→ **Work required**
Among the records that follow, set down only the lines from the one containing "Only Pool's DMAs" to the one containing "The patched version passed the check.", both included, exactly.

→ **Source material**
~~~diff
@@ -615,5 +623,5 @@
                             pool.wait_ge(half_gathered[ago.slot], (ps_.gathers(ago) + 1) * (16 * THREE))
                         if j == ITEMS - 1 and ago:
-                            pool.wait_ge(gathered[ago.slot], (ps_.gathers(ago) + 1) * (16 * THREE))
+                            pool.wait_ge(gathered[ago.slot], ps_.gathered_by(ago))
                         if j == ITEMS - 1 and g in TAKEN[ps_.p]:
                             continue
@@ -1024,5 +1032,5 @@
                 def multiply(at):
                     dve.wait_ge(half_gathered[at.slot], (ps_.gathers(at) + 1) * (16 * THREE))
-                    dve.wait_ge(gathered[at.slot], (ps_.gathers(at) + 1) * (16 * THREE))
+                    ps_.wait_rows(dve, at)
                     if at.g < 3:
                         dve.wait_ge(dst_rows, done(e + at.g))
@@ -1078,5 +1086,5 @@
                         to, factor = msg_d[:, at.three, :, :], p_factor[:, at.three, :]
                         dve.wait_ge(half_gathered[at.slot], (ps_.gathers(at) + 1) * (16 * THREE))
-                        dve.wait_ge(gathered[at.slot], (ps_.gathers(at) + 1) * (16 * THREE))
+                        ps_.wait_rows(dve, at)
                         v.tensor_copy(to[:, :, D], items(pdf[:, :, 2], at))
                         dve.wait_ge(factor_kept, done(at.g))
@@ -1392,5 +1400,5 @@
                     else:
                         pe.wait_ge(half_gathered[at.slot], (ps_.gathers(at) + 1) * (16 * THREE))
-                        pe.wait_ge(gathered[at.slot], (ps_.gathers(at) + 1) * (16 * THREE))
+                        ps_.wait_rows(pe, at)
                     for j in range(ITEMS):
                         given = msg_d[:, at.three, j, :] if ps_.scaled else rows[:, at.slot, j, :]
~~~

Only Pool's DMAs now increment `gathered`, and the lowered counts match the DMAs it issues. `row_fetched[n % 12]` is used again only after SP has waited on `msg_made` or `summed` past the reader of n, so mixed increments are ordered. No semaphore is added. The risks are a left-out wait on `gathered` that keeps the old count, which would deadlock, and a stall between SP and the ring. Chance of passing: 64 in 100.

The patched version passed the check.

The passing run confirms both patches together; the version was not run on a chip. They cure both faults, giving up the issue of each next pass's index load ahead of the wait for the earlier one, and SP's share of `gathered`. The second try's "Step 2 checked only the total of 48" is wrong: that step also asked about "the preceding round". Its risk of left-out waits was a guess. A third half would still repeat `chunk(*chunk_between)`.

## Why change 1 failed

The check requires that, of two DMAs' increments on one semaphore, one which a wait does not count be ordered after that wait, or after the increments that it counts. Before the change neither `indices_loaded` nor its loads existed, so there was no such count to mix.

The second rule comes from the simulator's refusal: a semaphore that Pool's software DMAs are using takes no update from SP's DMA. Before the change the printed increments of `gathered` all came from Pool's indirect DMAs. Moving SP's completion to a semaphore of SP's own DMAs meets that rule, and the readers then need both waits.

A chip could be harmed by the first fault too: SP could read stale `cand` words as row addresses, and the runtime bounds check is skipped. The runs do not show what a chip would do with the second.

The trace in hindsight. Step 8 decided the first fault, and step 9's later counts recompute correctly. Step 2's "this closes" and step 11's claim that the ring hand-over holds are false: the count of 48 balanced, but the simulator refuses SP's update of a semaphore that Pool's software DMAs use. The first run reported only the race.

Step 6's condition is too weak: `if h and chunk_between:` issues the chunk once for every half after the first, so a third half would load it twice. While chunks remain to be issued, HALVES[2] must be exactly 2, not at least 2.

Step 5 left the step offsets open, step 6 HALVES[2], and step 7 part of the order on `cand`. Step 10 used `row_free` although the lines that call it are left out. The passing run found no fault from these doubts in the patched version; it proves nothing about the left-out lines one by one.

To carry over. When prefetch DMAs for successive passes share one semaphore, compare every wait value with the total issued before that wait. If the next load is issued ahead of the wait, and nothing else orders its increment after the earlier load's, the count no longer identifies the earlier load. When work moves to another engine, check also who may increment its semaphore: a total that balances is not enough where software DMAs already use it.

→ **Result of this task**
Only Pool's DMAs now increment `gathered`, and the lowered counts match the DMAs it issues. `row_fetched[n % 12]` is used again only after SP has waited on `msg_made` or `summed` past the reader of n, so mixed increments are ordered. No semaphore is added. The risks are a left-out wait on `gathered` that keeps the old count, which would deadlock, and a stall between SP and the ring. Chance of passing: 64 in 100.

The patched version passed the check.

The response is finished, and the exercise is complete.